Kaizan semakin panik, netranya hampir menangis, "Nanti Kaiz ceritain, Ayah ikut dulu sekarang!"

Anak itu langsung menarik tangan sang Ayah tanpa tahu apa-apa yang sedang terjadi. Namun menurut saja karena Kaizan sudah terlihat sangat panik. Pasti ada sesuatu yang penting, pikir Kyai Daris.

Gus Kaizan pun menyeret langkah Ayahnya menuju tempat Kaivan berada.

"Kaivan!" panggil sang Abang sedikit menghardik.

Sontak, Kaivan menoleh terkejut setengah mati, terlebih karena ia sedang duduk berduaan bersama seorang perempuan sekarang.

"Ka-kaiz, A-Ayah ..." ia langsung terbata karena diselimuti rasa takut.

"Ka-kaiv bisa jelasin kok, dia cum ..."

"Aaaaaaa!"

Tiba-tiba Kaivan menjerit histeris saat menoleh ke sebelahnya. Brugh ... dan langsung terjatuh tak sadarkan diri.

"Astaghfirullah!" serentak panik Kaizan dan sang Ayah.

"Ada apa ini, Kaiz?!" tanya sang Ayah panik luar biasa, bersamaan dengan ia yang mengangkat tubuh Kaivan.

Namun tak sampai mendengarkan penjelasan Kaizan, sang Ayah sudah berlari membawa Kaivan masuk ke dalam rumah.

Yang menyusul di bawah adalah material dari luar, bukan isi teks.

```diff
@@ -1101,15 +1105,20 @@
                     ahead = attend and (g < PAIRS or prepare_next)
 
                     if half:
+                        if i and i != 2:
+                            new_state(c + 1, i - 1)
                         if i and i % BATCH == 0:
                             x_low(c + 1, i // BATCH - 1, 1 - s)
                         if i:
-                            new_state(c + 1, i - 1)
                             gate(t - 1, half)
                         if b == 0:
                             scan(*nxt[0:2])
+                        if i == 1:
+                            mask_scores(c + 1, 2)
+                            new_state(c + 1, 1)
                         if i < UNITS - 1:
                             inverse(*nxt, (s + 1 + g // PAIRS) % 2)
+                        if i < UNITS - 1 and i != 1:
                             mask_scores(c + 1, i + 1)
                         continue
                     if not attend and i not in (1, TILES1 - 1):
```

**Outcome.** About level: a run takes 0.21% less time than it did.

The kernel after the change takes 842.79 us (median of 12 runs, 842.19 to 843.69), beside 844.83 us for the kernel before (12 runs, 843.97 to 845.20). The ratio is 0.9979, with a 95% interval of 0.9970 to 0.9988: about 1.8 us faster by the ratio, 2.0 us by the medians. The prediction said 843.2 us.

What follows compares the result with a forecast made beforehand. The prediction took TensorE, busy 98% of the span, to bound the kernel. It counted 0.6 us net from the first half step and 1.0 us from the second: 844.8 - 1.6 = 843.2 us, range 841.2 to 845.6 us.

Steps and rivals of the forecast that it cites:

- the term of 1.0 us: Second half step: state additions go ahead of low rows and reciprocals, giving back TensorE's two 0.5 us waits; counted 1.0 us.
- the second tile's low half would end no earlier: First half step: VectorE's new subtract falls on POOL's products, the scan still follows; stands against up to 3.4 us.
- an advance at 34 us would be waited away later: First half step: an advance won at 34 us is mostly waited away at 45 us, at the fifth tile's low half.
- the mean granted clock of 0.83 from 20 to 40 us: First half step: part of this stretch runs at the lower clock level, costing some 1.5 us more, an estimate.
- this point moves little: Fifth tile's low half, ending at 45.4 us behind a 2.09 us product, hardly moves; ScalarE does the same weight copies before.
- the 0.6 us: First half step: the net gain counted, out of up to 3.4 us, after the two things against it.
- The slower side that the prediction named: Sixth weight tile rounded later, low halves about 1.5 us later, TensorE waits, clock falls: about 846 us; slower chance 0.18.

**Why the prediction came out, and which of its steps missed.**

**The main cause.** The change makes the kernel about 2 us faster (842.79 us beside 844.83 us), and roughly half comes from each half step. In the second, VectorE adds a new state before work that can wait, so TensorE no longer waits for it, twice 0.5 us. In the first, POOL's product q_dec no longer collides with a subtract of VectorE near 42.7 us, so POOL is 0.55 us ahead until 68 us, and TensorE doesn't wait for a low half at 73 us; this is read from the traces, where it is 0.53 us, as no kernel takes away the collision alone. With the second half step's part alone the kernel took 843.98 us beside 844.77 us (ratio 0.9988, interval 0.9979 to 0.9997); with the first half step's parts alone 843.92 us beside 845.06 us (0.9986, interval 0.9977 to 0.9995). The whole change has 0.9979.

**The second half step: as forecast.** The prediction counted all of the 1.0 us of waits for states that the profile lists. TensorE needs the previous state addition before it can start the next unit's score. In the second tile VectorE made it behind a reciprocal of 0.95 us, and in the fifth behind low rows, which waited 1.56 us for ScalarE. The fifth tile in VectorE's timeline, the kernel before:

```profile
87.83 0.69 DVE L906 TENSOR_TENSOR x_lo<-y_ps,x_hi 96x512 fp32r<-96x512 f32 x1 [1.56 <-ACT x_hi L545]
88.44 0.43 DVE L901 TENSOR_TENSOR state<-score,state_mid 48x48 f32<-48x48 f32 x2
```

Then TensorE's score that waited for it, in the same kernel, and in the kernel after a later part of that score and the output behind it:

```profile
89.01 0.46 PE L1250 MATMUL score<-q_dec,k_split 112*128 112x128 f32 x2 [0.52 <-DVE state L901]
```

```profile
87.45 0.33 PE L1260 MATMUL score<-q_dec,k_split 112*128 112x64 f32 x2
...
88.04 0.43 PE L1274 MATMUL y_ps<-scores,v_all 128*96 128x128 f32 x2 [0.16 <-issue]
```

Takut terjadi apa-apa kepada sang anak, Kyai Daris segera menelepon Dokter pribadi mereka. Sementara Kaizan sudah berkaca-kaca di sebelah sang Adik yang tidak sadarkan diri.

Tak menunggu berapa lama, Dokter yang dimaksud pun tiba. Karena jarak rumahnya memang tidak terlalu jauh dari kediaman Kyai Daris.

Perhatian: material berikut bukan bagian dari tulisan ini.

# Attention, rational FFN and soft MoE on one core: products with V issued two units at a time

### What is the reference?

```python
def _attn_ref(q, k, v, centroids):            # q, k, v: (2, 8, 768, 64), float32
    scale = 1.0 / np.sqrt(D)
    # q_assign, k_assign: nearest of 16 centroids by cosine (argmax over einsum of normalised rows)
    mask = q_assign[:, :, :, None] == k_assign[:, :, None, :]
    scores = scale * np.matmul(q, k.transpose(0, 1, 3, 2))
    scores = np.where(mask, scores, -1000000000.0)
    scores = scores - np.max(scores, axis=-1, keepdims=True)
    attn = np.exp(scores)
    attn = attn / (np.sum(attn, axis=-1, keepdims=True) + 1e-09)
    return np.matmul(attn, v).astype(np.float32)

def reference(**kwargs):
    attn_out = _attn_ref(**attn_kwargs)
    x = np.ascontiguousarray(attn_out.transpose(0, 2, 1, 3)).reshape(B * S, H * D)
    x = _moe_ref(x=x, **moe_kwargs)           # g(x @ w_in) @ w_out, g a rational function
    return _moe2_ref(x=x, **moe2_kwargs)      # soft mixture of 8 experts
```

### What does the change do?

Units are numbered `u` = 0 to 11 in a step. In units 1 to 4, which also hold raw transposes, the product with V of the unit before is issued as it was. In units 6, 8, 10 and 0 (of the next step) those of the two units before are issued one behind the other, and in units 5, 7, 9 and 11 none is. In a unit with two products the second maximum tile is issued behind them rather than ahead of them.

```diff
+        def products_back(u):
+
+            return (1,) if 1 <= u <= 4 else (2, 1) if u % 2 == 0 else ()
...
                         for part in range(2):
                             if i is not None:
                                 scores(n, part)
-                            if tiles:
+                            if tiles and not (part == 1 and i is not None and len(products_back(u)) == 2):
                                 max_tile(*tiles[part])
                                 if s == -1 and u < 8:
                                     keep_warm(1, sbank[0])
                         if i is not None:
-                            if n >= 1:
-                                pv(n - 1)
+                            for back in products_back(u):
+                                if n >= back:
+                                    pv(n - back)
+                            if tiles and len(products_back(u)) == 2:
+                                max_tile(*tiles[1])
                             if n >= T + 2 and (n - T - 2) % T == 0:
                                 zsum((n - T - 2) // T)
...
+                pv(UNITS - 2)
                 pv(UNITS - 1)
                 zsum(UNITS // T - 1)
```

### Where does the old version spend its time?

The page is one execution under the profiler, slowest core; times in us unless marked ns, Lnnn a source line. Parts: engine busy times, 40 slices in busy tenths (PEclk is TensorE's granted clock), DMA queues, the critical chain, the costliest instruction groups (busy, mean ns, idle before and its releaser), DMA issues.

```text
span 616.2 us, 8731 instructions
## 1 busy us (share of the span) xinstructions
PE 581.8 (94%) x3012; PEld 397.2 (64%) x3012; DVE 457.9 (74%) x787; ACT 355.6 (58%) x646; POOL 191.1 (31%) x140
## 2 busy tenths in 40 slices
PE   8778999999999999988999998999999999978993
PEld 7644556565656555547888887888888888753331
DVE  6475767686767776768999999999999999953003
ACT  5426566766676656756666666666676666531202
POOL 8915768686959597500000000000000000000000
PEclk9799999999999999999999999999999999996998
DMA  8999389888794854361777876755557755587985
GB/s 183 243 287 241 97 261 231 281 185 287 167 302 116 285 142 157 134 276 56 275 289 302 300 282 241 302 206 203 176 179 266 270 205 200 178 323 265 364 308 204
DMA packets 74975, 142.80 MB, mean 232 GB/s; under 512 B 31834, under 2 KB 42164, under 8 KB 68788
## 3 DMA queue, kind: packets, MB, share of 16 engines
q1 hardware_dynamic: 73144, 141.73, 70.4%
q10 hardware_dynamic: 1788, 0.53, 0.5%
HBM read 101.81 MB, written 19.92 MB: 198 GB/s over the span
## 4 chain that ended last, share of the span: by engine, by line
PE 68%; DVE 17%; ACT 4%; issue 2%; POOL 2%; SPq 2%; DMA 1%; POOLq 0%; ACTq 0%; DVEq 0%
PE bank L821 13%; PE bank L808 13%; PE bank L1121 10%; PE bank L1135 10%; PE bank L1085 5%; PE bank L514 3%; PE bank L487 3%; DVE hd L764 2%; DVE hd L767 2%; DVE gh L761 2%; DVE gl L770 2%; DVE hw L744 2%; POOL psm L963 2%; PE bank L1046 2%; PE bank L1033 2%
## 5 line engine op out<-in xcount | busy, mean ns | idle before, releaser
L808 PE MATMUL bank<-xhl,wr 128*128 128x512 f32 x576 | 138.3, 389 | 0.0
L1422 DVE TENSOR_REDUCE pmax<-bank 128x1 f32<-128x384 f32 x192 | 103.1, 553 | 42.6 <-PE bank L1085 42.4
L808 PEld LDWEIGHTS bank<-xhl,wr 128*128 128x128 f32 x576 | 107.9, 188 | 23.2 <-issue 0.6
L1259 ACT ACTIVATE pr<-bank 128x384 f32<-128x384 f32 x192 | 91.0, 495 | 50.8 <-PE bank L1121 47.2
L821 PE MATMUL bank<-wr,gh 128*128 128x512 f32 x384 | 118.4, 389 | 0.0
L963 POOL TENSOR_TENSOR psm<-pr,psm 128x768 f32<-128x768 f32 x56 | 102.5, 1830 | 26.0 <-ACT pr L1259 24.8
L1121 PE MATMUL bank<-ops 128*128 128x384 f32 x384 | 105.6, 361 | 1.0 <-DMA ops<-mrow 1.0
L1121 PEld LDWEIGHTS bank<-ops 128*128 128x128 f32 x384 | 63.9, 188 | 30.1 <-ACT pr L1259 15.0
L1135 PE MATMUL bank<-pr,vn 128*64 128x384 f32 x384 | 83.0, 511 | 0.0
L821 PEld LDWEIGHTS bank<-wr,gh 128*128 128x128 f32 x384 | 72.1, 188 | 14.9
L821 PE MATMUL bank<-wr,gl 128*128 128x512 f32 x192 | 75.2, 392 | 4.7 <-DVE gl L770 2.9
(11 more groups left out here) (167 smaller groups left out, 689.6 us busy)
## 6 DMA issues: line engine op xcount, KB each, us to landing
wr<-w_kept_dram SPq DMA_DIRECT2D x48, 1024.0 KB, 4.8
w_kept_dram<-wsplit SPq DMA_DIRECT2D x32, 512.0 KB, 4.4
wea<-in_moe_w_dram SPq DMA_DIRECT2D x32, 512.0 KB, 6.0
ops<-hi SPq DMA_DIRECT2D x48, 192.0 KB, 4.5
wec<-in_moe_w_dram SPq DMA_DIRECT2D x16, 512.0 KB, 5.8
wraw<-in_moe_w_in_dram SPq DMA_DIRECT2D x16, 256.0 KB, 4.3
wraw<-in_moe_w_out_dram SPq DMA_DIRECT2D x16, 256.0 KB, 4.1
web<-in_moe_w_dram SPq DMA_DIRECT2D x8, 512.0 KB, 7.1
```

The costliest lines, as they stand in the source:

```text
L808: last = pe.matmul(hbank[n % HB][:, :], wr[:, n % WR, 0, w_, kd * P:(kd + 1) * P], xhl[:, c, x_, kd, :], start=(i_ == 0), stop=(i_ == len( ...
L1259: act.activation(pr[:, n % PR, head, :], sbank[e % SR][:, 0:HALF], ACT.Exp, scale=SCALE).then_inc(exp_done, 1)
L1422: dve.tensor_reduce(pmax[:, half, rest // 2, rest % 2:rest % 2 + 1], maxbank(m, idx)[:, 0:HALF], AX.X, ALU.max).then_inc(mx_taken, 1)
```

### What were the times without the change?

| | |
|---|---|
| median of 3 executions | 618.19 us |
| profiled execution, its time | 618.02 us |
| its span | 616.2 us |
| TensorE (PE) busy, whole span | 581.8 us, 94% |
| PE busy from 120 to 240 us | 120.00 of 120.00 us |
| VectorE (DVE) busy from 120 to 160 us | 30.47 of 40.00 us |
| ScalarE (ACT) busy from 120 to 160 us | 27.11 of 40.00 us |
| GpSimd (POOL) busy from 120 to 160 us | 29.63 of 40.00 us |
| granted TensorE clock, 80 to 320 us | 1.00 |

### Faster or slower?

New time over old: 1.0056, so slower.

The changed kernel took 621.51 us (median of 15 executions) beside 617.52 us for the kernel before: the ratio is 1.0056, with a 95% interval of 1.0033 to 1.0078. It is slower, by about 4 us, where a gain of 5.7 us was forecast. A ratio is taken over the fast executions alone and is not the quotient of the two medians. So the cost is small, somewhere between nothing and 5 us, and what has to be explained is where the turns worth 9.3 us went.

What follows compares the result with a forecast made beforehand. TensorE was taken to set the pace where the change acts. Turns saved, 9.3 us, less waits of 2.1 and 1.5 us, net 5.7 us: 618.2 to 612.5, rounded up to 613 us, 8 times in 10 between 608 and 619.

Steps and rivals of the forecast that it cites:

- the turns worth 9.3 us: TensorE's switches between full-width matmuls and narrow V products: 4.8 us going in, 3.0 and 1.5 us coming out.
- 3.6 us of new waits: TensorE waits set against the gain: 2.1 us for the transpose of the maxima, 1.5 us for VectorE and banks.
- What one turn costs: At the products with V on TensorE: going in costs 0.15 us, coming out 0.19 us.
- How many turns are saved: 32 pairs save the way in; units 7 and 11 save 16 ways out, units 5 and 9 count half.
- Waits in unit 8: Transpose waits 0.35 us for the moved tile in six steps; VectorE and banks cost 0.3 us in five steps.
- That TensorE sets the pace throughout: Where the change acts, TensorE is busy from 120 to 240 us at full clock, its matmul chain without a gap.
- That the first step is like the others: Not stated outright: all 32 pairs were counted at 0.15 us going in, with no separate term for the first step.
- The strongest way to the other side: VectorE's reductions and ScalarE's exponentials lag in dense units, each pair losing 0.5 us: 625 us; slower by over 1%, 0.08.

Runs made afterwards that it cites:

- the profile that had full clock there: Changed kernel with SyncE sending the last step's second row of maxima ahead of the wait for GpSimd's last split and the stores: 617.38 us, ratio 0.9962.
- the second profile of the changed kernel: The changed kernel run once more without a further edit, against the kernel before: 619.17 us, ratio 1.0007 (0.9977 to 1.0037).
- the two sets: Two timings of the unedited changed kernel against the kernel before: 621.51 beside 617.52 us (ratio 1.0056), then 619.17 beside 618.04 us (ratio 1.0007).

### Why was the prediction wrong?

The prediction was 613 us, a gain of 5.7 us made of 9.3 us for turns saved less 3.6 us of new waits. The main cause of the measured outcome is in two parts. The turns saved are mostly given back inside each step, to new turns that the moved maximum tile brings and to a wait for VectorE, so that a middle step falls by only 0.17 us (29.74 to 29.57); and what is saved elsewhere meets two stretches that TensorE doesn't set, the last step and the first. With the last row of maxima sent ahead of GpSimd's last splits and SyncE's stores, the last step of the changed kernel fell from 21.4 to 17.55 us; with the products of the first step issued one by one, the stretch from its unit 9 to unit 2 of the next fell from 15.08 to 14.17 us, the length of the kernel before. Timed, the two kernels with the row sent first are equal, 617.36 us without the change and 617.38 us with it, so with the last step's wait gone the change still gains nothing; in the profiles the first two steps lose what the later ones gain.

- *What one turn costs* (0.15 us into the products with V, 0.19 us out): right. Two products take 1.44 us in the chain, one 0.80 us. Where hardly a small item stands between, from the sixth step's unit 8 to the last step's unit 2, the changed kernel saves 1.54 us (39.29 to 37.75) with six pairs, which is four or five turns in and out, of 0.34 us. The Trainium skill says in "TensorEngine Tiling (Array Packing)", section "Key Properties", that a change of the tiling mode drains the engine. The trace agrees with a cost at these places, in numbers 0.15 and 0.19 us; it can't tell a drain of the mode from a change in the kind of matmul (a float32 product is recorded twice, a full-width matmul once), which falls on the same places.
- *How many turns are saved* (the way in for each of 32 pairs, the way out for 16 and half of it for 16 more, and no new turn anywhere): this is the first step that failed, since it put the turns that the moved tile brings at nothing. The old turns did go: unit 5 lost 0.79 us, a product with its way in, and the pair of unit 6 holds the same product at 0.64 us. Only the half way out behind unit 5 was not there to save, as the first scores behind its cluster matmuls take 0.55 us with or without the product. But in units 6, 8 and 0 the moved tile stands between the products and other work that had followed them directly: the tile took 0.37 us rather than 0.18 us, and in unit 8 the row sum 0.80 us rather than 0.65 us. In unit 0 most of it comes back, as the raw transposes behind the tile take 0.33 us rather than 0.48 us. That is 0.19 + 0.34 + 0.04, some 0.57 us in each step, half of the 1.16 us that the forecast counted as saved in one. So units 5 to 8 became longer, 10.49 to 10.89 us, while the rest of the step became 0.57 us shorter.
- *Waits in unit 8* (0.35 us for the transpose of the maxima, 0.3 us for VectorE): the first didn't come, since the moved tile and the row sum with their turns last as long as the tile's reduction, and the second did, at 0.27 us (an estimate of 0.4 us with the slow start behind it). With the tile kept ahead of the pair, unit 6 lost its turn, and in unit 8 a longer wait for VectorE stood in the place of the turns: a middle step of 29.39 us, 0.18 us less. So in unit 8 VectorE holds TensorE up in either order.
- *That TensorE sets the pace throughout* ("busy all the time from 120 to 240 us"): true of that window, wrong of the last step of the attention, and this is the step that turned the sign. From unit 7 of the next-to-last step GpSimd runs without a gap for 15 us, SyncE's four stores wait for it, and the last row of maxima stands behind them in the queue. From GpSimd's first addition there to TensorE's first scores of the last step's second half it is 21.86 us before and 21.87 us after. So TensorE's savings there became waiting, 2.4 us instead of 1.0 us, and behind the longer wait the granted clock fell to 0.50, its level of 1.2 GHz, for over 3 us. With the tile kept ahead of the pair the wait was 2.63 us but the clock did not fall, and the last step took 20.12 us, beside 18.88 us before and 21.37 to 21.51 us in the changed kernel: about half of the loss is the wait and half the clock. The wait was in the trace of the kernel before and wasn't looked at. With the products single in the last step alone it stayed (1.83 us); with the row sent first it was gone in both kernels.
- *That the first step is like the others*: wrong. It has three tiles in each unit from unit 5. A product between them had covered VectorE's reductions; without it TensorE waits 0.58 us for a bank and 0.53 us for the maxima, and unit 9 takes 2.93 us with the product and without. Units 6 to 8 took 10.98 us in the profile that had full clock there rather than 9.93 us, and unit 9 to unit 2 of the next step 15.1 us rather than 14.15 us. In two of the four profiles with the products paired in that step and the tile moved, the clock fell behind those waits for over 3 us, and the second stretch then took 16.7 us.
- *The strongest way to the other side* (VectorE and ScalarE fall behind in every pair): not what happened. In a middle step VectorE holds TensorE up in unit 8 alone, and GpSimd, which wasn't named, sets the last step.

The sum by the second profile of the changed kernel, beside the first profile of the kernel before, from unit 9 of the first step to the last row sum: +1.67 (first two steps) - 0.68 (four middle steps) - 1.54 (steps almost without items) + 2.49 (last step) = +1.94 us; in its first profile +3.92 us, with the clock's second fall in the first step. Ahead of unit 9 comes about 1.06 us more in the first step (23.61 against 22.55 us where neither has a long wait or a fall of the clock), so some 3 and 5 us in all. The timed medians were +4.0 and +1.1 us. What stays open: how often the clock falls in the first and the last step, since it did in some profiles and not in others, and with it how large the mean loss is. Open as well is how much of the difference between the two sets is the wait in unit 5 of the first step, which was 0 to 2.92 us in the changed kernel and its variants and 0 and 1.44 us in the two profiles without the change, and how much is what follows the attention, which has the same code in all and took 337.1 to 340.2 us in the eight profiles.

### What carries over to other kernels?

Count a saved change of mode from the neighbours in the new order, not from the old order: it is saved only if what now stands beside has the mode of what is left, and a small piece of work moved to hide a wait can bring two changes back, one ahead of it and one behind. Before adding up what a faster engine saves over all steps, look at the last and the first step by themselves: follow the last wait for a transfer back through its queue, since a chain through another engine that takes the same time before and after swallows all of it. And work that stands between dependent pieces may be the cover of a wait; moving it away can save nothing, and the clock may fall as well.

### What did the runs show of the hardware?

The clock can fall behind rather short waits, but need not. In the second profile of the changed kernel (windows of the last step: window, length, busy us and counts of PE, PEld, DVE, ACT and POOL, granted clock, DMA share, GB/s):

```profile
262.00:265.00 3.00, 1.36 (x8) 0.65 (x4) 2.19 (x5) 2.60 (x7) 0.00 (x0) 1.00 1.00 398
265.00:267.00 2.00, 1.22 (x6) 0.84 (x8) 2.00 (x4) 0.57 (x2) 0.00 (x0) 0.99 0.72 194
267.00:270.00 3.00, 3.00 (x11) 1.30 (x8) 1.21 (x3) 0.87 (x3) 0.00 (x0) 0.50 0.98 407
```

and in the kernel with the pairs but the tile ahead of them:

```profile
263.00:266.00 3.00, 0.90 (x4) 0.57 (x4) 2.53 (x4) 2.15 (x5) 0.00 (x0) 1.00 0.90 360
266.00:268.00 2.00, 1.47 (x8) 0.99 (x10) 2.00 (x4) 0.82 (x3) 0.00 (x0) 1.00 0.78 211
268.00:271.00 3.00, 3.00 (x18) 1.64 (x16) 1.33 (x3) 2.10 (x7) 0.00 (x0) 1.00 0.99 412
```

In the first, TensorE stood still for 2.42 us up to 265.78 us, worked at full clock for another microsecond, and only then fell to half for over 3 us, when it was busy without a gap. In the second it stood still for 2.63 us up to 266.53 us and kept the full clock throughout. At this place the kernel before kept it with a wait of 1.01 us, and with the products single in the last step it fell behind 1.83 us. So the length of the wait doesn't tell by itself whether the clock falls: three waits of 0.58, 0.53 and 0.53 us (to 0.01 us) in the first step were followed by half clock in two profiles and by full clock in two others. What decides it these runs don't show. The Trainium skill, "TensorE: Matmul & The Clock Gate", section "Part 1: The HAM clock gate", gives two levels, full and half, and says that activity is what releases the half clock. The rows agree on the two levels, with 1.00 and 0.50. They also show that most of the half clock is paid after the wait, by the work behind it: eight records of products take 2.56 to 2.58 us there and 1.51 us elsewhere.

"Ada apa ini, Pak?" tanya sang Dokter sembari mengeluarkan peralatannya dari dalam tas.

"Kaivan pingsan tiba-tiba tadi, Dok," terang sang Ayah sangatlah cemas.

"Sebentar saya periksa," lanjut Dokter itu terlihat sumringah.

Sembari menunggu Kaivan ditangani Dokter, Kyai Daris menarik tangan Kaizan ke luar untuk mendengar penjelasan.

Pun, Kaizan menjelaskan dengan telaten tentang sang Adik yang bersikap aneh seharian ini.

Ia menceritakan mulai dari Kaivan yang berbicara sendirian di bawah pohon besar, sampai kepada kejadian barusan di mana sebenarnya ia memanggil sang Ayah karena melihat Kaivan asik bicara sendirian lagi.

"Astaghfirullah!" Kyai Daris mendadak berdiri dari tempat duduknya. Lalu berjalan menuju pintu depan.

Betapa terkejutnya ia melihat sosok yang duduk menunduk di bangku tempat Kaivan pingsan tadi.

"Kenapa dia mengganggu anakku," batin Kyai Daris menghela nafas berat.